→ **Task material**
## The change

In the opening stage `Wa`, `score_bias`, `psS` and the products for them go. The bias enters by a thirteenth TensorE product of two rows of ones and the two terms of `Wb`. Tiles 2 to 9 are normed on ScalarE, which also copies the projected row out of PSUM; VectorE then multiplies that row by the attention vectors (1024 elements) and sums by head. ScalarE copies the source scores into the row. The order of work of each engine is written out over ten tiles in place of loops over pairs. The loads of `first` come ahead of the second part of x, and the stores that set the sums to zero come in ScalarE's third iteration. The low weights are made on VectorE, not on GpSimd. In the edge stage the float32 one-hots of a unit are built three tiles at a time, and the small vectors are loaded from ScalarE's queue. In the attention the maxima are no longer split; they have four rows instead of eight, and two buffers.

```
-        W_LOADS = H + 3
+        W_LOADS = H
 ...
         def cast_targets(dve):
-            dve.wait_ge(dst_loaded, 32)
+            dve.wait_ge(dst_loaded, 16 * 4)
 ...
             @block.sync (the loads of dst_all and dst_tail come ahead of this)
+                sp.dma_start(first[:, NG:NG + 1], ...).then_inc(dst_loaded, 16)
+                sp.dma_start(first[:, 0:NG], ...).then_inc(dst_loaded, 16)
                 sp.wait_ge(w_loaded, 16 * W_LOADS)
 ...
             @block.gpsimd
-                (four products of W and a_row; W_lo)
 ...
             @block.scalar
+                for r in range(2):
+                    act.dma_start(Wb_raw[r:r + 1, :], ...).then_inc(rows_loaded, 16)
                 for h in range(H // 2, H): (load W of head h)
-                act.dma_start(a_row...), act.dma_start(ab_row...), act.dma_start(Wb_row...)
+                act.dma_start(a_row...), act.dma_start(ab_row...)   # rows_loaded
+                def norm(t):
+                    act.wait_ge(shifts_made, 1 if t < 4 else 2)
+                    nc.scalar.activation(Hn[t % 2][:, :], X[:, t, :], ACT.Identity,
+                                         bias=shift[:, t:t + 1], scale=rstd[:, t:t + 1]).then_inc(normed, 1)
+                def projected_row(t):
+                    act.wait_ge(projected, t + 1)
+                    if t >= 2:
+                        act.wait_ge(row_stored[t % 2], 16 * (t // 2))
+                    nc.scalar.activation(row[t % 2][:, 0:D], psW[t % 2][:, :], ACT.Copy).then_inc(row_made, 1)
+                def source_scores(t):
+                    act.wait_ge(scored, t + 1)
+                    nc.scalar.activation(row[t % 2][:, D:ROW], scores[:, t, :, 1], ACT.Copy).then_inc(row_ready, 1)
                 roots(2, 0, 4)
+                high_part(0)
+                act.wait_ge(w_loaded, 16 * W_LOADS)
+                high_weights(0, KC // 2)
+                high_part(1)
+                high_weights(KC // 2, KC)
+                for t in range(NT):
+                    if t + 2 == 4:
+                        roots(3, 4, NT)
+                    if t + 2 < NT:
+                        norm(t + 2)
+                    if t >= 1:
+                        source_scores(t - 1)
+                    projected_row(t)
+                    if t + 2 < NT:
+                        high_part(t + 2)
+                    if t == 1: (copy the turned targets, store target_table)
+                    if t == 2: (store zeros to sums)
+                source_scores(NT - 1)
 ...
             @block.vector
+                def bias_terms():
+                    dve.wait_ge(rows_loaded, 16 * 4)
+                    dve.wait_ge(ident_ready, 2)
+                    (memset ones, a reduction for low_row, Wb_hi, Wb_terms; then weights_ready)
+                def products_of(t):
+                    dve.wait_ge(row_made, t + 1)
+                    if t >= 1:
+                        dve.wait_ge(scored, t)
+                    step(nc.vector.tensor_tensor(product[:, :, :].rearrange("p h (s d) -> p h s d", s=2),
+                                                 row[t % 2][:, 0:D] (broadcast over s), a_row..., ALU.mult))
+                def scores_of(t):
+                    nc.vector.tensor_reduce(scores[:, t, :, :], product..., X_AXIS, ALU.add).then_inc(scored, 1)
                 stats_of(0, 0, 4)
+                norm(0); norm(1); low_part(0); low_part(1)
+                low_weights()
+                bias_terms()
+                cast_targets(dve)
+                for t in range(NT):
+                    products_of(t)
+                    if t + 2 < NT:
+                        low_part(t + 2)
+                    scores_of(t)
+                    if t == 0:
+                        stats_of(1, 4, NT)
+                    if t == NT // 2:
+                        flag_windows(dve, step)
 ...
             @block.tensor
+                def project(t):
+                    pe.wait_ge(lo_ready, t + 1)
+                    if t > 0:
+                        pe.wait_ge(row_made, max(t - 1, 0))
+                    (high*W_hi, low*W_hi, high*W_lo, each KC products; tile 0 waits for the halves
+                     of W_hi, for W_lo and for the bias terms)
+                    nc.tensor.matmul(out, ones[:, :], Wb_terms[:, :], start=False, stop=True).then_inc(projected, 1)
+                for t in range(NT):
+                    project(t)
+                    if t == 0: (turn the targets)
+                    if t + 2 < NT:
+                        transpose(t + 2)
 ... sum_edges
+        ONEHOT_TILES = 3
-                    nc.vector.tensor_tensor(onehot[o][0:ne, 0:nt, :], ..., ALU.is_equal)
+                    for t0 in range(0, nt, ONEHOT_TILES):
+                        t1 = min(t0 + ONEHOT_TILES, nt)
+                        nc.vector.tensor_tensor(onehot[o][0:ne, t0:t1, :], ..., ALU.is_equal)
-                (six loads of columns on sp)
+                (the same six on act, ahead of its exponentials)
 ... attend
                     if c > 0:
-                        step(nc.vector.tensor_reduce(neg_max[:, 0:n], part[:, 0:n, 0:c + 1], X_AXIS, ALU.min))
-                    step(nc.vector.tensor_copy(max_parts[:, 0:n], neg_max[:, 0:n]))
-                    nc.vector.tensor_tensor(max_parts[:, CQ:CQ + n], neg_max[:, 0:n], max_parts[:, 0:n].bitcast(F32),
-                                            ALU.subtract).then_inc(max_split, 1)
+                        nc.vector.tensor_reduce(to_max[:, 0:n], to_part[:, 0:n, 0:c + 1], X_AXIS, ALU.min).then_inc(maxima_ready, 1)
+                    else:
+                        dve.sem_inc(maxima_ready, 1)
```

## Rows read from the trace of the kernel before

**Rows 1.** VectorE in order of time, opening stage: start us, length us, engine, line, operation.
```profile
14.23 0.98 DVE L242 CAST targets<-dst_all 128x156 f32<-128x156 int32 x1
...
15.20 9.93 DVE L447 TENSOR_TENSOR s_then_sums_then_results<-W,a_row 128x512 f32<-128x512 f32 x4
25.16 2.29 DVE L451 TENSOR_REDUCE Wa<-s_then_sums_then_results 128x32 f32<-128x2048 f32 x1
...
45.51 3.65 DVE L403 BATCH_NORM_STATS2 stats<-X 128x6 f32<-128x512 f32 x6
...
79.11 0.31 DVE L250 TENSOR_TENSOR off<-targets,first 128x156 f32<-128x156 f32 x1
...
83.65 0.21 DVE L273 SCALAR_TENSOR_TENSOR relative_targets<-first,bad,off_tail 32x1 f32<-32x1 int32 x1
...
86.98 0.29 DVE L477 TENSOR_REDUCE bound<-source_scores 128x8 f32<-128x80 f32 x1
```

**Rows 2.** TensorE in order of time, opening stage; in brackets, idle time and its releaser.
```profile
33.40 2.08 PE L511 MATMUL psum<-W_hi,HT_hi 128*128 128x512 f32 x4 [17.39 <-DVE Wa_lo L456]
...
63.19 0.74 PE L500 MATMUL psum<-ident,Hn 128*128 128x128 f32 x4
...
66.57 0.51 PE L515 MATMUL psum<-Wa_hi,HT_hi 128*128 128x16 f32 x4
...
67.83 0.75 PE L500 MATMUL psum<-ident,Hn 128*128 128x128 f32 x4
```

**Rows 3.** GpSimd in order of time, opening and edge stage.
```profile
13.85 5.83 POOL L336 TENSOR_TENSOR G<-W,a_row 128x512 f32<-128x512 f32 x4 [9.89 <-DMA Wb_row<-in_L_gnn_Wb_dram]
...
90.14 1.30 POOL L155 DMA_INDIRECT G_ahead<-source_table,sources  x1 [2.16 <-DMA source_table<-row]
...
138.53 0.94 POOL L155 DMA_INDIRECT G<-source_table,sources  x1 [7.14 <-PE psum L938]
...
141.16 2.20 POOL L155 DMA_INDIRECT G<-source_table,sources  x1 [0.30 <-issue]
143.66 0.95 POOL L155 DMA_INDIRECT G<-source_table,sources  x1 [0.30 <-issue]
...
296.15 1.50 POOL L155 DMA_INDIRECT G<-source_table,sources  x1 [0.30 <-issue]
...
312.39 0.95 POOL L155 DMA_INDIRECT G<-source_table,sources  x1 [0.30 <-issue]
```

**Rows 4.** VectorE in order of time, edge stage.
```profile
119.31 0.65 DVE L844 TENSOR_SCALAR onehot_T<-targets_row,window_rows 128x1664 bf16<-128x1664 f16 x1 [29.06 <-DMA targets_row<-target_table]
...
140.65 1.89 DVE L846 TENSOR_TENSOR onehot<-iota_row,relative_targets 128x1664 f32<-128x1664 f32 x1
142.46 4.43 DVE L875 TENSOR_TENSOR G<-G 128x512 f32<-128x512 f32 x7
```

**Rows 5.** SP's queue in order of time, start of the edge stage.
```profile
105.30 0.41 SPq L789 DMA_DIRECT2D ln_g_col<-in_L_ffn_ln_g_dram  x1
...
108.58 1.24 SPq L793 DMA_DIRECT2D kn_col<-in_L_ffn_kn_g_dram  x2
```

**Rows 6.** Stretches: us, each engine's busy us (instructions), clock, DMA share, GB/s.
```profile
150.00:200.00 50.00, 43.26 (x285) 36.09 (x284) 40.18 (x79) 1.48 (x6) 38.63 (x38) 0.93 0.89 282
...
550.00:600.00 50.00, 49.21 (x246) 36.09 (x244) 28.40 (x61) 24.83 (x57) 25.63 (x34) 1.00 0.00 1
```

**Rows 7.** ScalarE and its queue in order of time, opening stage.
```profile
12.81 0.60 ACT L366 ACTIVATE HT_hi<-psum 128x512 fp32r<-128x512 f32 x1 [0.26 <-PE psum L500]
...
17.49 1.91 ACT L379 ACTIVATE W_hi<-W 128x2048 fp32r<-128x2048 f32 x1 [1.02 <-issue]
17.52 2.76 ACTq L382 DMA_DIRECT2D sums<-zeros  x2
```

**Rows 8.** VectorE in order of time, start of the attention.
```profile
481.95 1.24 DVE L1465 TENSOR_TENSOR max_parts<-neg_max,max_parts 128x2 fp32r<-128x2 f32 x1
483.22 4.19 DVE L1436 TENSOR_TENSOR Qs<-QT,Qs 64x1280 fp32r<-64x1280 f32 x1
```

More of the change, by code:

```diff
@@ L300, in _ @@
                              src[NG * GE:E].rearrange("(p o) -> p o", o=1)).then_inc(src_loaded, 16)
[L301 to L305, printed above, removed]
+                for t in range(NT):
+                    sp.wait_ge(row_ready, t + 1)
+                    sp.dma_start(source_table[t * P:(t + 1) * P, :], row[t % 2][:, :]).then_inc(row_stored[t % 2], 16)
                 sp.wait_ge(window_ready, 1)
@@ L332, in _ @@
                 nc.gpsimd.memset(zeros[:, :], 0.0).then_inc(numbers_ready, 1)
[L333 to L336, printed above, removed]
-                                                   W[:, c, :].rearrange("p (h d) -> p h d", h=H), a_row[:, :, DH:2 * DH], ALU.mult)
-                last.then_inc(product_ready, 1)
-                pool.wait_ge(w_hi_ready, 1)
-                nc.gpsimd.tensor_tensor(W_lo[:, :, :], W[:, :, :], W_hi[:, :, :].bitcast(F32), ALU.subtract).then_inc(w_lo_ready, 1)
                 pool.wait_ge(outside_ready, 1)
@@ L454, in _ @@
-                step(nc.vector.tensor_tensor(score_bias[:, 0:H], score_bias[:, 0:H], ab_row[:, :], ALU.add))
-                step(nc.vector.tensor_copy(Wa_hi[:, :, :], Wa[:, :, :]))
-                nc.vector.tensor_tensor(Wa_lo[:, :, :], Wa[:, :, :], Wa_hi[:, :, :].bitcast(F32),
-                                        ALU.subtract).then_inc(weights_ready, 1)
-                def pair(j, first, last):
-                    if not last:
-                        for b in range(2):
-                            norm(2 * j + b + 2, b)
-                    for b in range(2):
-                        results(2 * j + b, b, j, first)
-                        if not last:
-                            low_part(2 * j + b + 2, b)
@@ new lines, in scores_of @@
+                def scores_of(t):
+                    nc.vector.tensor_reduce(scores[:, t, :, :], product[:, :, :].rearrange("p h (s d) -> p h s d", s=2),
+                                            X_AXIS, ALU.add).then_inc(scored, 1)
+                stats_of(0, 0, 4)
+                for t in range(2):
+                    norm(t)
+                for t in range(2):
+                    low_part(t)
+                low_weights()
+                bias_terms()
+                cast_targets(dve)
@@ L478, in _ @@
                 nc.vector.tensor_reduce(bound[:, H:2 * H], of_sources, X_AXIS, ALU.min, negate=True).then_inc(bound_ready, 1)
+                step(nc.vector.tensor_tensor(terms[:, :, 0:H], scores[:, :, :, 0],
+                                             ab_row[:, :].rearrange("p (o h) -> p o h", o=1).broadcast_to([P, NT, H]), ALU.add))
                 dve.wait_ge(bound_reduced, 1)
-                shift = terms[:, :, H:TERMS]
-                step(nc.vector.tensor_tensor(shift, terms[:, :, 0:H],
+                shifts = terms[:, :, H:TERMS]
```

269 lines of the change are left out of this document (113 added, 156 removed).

→ **Description of the task**
Each line holding the word "ACTIVATE" must be pulled from the records.

→ **Answer below**
12.81 0.60 ACT L366 ACTIVATE HT_hi<-psum 128x512 fp32r<-128x512 f32 x1 [0.26 <-PE psum L500]
17.49 1.91 ACT L379 ACTIVATE W_hi<-W 128x2048 fp32r<-128x2048 f32 x1 [1.02 <-issue]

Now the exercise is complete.